Compétition déloyale pour les acheteurs locaux
L’arrivée massive d’acheteurs provenant de grandes villes a aussi provoqué une importante hausse des prix.
Jennifer Jones affirme qu’il était devenu très difficile pour les gens de la communauté de rivaliser pour l’achat d’une maison.
Depuis les derniers mois, elle constate que le marché, bien que toujours à l’avantage des vendeurs, s’est quelque peu stabilisé. Les propriétés à vendre sont plus nombreuses, les maisons restent un peu plus longtemps sur le marché.
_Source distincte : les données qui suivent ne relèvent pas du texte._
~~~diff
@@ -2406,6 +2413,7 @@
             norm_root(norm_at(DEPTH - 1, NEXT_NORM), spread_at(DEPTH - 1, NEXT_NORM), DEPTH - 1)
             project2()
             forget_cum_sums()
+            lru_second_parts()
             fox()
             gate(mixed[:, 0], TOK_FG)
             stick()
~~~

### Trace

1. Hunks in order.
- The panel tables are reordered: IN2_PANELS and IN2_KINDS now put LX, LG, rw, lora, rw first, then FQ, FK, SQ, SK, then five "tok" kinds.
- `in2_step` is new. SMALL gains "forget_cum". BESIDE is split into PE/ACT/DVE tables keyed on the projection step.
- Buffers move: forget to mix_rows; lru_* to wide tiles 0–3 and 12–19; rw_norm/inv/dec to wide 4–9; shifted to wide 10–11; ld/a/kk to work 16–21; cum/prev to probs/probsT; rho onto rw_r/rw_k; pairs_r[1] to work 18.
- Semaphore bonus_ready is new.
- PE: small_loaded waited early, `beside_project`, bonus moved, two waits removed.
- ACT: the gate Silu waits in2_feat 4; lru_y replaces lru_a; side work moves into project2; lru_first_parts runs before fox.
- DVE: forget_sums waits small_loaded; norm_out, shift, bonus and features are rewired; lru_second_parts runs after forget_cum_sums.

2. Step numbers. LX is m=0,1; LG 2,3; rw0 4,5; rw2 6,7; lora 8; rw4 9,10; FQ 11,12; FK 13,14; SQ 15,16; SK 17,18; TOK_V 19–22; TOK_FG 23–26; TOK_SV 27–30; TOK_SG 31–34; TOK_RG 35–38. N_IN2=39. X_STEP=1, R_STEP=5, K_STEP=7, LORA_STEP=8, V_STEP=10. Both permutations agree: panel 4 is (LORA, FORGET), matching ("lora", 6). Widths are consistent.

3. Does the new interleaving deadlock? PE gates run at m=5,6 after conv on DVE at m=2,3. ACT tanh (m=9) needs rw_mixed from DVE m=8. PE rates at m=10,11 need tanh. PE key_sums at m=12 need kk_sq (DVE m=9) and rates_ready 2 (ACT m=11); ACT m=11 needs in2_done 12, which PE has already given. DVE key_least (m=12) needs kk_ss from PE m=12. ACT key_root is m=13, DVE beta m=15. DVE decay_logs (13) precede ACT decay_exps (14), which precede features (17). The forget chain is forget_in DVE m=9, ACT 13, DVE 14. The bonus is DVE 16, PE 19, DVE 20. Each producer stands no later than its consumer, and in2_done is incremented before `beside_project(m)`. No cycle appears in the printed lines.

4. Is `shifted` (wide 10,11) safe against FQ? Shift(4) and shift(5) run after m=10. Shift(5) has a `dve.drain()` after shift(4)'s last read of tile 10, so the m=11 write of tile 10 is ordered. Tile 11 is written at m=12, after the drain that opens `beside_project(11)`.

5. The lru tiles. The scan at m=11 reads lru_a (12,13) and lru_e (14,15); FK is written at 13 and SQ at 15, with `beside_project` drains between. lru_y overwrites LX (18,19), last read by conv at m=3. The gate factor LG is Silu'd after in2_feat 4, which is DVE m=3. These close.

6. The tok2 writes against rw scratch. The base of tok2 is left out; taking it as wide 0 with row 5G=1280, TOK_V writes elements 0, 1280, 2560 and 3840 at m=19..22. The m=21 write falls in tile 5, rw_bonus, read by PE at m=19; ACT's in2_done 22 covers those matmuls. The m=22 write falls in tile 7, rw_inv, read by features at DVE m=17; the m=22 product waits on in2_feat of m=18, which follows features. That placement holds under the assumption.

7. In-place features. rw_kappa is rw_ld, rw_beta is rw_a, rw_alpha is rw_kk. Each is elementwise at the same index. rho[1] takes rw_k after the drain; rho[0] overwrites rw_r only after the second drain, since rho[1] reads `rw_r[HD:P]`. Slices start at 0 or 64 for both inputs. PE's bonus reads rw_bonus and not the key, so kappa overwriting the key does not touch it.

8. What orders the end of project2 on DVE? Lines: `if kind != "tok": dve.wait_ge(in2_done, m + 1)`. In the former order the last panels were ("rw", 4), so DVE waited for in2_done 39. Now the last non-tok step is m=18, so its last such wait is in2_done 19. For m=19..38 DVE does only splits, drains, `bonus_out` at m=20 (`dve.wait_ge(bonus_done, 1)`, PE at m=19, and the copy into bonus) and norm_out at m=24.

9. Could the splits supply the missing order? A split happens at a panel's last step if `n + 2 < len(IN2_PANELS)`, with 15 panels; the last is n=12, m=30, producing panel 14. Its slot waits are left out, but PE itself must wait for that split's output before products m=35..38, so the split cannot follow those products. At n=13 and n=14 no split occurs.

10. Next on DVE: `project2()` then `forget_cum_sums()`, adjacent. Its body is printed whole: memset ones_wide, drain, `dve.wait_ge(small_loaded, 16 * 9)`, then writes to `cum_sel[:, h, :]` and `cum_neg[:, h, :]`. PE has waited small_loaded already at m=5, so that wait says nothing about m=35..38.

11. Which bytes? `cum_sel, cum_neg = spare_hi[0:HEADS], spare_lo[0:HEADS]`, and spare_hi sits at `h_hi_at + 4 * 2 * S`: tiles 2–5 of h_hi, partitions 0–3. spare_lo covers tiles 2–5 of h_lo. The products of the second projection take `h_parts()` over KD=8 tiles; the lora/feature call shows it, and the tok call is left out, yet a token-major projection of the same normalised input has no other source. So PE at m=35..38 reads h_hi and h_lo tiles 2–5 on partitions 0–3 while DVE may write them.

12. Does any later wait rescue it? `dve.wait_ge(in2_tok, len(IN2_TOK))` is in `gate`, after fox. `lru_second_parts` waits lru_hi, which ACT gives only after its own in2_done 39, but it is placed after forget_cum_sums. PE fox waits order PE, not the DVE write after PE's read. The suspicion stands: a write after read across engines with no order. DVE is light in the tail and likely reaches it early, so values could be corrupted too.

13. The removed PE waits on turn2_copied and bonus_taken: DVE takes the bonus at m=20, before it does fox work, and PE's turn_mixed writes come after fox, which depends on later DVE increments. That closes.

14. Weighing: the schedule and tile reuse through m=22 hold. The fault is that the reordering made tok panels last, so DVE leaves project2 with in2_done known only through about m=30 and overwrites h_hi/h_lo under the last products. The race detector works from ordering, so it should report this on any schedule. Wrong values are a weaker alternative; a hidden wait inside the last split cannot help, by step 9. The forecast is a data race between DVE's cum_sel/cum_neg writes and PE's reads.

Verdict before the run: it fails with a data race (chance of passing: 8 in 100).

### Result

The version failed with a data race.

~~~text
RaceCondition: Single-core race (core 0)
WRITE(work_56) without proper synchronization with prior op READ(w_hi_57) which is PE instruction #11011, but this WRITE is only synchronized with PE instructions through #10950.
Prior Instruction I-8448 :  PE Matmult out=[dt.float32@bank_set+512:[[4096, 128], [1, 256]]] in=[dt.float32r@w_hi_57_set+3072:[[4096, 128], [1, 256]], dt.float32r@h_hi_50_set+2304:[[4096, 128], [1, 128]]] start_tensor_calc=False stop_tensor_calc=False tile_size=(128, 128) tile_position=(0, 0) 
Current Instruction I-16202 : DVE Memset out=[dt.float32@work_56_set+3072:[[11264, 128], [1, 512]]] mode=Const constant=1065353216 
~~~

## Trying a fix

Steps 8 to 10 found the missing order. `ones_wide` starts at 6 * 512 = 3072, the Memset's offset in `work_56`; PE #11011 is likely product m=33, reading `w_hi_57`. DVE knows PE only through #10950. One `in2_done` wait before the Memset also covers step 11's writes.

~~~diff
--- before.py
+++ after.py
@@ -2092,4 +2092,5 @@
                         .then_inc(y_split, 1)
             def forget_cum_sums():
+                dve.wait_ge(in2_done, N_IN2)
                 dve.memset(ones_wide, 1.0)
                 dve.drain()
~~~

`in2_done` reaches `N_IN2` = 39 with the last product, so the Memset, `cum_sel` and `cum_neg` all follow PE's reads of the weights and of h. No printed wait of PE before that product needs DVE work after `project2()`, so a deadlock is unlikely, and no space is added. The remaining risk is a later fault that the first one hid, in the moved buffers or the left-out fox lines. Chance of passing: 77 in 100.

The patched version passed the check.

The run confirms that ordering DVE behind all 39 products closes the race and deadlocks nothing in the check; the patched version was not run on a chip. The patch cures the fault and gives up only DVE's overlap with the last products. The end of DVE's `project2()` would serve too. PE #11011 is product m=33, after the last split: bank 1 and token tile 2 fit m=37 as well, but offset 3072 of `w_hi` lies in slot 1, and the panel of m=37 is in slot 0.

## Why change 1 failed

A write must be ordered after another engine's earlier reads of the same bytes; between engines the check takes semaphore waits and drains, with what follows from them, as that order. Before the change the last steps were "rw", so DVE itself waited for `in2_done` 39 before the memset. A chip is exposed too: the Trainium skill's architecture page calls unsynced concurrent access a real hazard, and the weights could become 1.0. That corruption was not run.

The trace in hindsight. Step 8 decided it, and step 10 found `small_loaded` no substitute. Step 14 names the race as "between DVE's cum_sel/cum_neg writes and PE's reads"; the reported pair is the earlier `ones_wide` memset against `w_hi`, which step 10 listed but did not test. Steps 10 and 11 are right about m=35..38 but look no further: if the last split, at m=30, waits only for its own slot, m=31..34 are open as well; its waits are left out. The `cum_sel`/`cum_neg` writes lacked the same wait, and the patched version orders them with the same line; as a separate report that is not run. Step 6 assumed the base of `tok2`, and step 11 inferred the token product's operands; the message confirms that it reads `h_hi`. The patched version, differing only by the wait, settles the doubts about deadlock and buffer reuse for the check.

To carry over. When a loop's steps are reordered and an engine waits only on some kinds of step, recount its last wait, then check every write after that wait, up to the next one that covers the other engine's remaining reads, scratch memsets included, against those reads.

Le marché immobilier en Ontario a aussi connu des remous au cours des derniers mois et l’agent immobilier Thomas Delespierre croit que ceux qui souhaitaient bénéficier d’une migration interprovinciale ont peut-être raté la fenêtre idéale pour la faire.
« Le moment idéal entre guillemets pour timer le marché est un peu derrière nous. »
Pour Monica Resendes et Nick Chase, la permanence du déménagement est toujours un questionnement.
Elle croyait pouvoir conserver son emploi dans une entreprise de Toronto en télétravail, mais son employeur a modifié ses politiques internes pour exclure l’embauche de personnel habitant à l’extérieur de l’Ontario.
Elle est parvenue à obtenir un autre emploi qui ne comporte pas la même exigence au sein de la même organisation.
Si un retour en Ontario n’est pas hors de question pour la famille, l’aspect financier de la décision revient inévitablement à l'avant-plan.
Même en louant leur maison à Sackville, ils craignent qu’un appartement semblable à celui qu’ils ont laissé à Toronto il y a à peine plus d’un an soit maintenant hors de leur portée.
Le marché locatif dans la métropole canadienne serait plus compétitif qu’avant la pandémie, selon Thomas Delespierre, qui estime que le prix des loyers a augmenté de près de 20 % au cours de la dernière année.